2015 was a bad year for stats

By clayd On January 1, 2016 · Leave a Comment

2015 was a bad year for stats.

I had intended to write this as a review of my 2015 projections – and I will get to that – but I ran into something else while working them and decided that this was actually a bigger deal.

I’ve got a program here which it seems I haven’t tun in several years, judging from the last modified datestamp, which calculates the accuracy of a bunch of run estimators. Here’s the chart for my own stat, Equivalent Runs, going back to 1955:

This is the root-mean-square error for the difference between actual runs scored and Equivalent Runs, for all major league teams, by year. EqR’s average error for the entire 1955-2016 time period was 20.54 runs; the error for 2016, by contrast, was 26.22, 28% worse than normal. It was EqR’s second-worst performance in these 60 years; only 1990, with a 26.59 rmse, was worse.

One of the dirty little secrets of run estimators is that they tend to correlate better with each other than they do with actual runs scored, as they are all using variations of themes to do their estimating. And so EqR’s problem was everybody’s problem. WOBA’s estimates were 26% than their 60-year average in 2016, and also had its worst season since 1990. BaseRuns was 21% worse, worst since 1985. My own version of BaseRuns was 26% worse than average, and had its absolute worst season of the period. Total Average was 17% worse than normal, Runs Created 12% worse than normal, Palmer’s Linear Weights 16% worse, OPS 11% worse. Anyway you slice it, the relationship between statistics and runs hit a little bit of a rough patch in 2015.

But the trouble doesn’t end there. The other key tool in our sabermetric box is to convert runs scored and allowed into wins and losses. Bill James’ Pythagorean formula still stands up rather well – the only real innovation is to let the exponent vary according to runs per game; I use the Pythagenpat idea, using RPG^0.285.

Like run estimators, the win estimator’s accuracy varies from year to year:

The 60-year average error here is 3.92 wins, but in 2016 it came in 4.65 – sixth worst over the time period. It has the appearance of a downward trend, which is almost entirely attributable to 1955 being such a bad outlier. The key contributors in 2016 were Toronto and Oakland, both of whom were more than 9 wins short of their Pythaorean expectations; meanwhile a full half-dozen teams beat their win expectation by more than 5 runs.

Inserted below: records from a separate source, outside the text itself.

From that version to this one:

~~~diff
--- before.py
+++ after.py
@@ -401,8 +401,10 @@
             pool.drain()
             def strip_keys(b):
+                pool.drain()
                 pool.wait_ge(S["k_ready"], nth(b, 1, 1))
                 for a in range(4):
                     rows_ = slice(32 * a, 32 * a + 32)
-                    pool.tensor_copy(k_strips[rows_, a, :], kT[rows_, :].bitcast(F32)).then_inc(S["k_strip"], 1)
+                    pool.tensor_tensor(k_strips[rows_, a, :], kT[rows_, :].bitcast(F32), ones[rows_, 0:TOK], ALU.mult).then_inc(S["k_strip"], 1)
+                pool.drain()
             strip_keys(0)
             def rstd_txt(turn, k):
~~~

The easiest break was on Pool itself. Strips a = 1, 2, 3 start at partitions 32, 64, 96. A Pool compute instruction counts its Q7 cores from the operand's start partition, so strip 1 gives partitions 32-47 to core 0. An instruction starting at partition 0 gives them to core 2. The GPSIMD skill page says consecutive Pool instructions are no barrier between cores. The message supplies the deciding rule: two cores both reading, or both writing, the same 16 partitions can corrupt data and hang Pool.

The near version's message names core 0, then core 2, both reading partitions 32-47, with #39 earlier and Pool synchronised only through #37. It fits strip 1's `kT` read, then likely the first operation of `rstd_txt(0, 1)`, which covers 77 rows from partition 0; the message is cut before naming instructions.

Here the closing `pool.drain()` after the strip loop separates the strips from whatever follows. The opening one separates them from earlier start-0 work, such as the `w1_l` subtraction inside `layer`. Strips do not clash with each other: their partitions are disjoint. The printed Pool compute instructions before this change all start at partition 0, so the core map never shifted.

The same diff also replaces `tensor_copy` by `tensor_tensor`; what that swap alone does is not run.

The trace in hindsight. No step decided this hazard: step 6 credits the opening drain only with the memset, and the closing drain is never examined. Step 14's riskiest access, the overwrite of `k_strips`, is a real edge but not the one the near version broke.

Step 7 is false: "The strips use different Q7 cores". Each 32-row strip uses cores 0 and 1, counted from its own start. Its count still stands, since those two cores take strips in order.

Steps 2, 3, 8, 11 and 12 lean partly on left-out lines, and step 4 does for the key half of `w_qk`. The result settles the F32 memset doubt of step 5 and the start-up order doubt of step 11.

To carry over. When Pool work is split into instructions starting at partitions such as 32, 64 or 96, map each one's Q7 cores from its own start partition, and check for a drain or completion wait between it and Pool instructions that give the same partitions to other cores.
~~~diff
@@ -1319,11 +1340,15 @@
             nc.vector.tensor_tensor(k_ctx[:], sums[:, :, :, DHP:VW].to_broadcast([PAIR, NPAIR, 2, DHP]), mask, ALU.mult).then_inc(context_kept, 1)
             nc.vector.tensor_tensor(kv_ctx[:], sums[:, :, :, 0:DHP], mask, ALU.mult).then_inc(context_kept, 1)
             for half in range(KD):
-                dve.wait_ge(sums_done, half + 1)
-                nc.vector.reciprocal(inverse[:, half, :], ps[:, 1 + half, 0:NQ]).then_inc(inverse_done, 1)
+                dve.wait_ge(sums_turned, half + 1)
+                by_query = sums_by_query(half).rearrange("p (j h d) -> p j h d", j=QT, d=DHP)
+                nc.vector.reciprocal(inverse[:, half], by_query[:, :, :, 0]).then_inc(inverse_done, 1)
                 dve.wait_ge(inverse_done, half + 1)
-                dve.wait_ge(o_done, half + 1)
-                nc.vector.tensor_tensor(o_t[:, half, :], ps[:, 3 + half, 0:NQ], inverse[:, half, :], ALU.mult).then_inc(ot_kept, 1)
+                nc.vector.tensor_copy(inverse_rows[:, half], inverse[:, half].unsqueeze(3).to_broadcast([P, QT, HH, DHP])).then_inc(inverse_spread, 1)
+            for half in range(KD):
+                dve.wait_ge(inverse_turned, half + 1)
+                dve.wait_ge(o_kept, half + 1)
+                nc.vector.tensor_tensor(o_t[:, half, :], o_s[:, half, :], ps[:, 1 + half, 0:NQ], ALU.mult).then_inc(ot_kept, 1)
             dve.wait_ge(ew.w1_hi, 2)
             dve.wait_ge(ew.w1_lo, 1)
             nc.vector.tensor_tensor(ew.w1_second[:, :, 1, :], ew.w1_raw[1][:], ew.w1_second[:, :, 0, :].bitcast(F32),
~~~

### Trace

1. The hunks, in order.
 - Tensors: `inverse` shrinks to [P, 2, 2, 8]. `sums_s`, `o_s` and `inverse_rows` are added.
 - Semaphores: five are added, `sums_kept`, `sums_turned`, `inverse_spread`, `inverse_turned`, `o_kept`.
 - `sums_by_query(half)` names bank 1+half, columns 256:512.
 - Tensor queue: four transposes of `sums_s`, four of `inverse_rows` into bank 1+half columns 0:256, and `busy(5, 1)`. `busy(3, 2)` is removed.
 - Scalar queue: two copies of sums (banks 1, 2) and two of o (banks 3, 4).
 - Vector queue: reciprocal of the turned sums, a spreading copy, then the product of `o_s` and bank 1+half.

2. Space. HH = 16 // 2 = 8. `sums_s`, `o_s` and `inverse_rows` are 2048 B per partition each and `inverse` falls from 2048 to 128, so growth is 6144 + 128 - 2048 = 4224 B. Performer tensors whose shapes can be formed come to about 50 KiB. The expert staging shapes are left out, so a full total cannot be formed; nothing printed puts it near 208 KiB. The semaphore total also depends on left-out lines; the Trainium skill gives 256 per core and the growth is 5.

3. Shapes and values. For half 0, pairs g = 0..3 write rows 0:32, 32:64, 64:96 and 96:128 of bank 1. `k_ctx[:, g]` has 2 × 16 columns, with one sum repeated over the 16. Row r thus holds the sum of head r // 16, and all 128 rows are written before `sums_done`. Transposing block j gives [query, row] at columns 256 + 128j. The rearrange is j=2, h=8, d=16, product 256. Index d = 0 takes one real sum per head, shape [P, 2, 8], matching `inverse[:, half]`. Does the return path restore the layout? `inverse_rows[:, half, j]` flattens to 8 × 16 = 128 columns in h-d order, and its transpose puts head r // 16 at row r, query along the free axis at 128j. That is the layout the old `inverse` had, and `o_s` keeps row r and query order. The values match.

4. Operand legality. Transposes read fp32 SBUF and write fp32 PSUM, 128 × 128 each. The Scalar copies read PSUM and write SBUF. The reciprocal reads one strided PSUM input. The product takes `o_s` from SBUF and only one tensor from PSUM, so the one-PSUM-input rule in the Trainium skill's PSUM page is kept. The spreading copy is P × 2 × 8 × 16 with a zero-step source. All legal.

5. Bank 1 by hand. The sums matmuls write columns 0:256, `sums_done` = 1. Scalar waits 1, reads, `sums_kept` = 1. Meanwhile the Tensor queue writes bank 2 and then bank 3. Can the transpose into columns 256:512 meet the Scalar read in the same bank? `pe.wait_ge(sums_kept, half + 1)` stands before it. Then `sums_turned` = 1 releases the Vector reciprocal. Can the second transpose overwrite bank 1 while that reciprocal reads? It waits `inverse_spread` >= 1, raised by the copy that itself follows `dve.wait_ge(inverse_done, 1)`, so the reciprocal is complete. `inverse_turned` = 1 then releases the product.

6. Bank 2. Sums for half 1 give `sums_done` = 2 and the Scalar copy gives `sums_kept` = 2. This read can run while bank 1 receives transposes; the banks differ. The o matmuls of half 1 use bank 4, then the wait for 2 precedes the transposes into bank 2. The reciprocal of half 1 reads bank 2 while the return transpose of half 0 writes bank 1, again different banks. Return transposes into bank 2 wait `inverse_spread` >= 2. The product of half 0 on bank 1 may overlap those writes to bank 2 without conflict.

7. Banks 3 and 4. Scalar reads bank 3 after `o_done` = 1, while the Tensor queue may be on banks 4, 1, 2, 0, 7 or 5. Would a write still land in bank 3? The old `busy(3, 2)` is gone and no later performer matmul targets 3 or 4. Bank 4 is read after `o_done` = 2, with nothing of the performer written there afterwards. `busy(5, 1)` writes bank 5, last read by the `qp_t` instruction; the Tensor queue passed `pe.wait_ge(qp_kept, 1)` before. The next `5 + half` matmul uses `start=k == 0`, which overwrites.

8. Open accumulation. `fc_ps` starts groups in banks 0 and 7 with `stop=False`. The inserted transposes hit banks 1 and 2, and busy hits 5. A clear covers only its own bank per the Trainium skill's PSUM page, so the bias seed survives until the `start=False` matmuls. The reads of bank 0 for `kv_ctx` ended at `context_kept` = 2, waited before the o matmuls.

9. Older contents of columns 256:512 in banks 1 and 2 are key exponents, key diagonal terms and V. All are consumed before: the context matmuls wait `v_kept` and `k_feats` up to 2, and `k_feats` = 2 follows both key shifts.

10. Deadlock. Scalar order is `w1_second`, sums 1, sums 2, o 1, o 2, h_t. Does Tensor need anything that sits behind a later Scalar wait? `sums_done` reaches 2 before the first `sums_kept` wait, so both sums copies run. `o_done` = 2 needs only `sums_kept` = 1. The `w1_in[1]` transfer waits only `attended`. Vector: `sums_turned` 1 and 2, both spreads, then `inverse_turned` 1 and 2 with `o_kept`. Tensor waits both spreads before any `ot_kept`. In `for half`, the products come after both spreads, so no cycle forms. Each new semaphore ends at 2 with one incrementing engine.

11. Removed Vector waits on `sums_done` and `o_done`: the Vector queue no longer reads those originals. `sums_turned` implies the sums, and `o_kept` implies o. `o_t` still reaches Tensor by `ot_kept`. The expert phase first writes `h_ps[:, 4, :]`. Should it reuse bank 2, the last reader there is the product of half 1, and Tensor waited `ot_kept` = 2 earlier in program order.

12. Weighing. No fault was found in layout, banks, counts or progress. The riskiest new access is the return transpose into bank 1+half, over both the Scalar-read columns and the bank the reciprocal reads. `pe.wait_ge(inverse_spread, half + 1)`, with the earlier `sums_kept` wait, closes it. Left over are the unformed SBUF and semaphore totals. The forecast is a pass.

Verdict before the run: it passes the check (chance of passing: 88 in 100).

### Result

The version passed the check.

We can combine these two into a composite estimator. First, we need to get them onto a common scale. Normally, I would say runs, divided by 10, would get you in the neighborhood , but I am going to divide by 5 instead. I have two reasons for that:

The ratio of the average errors, 20.54 for EqR and 3.92 for Pythagorean wins, is close to 5;
I am using the error in runs estimation as a proxy to also stand in for the error in runs allowed estimation, which properly should be its own independent factor. For what it is worth, in 2015, the runs allowed estimates were even worse than the runs scored estimates – an RMSE of 26.8. So I am essentially doubling up on the runs and runs allowed, and then dividing by 10, which is a net of 5.

Here is that chart, then:

The combined score here is 9.89 wins, far worse than the 9.25 in 2005, which had ranked as the worst score since 1955.

Here’s the observation that got me looking into this. When I compared my pre-season projections from April 1 to reality, I found this:

– Correlation RMSE

Actual wins .334 10.11

1st-order wins .431 9.20

2^nd-order wins .537 9.06

My statistical scores with reality were pretty terrible, IMO. I found it very interesting, though how much better the statistics were when I looked at first-order wins (i.e., Pythagorean wins – expected wins based on actual runs scored and allowed) and then even more so with second-order wins (calculating Pythagorean wins from expected runs scored and allowed instead of actual runs scored and allowed). I would expect that this may be commonplace, albeit less extreme – the breakdown in our stat/result relationship made those differences larger than usual.

So, in those respects, good riddance to 2015.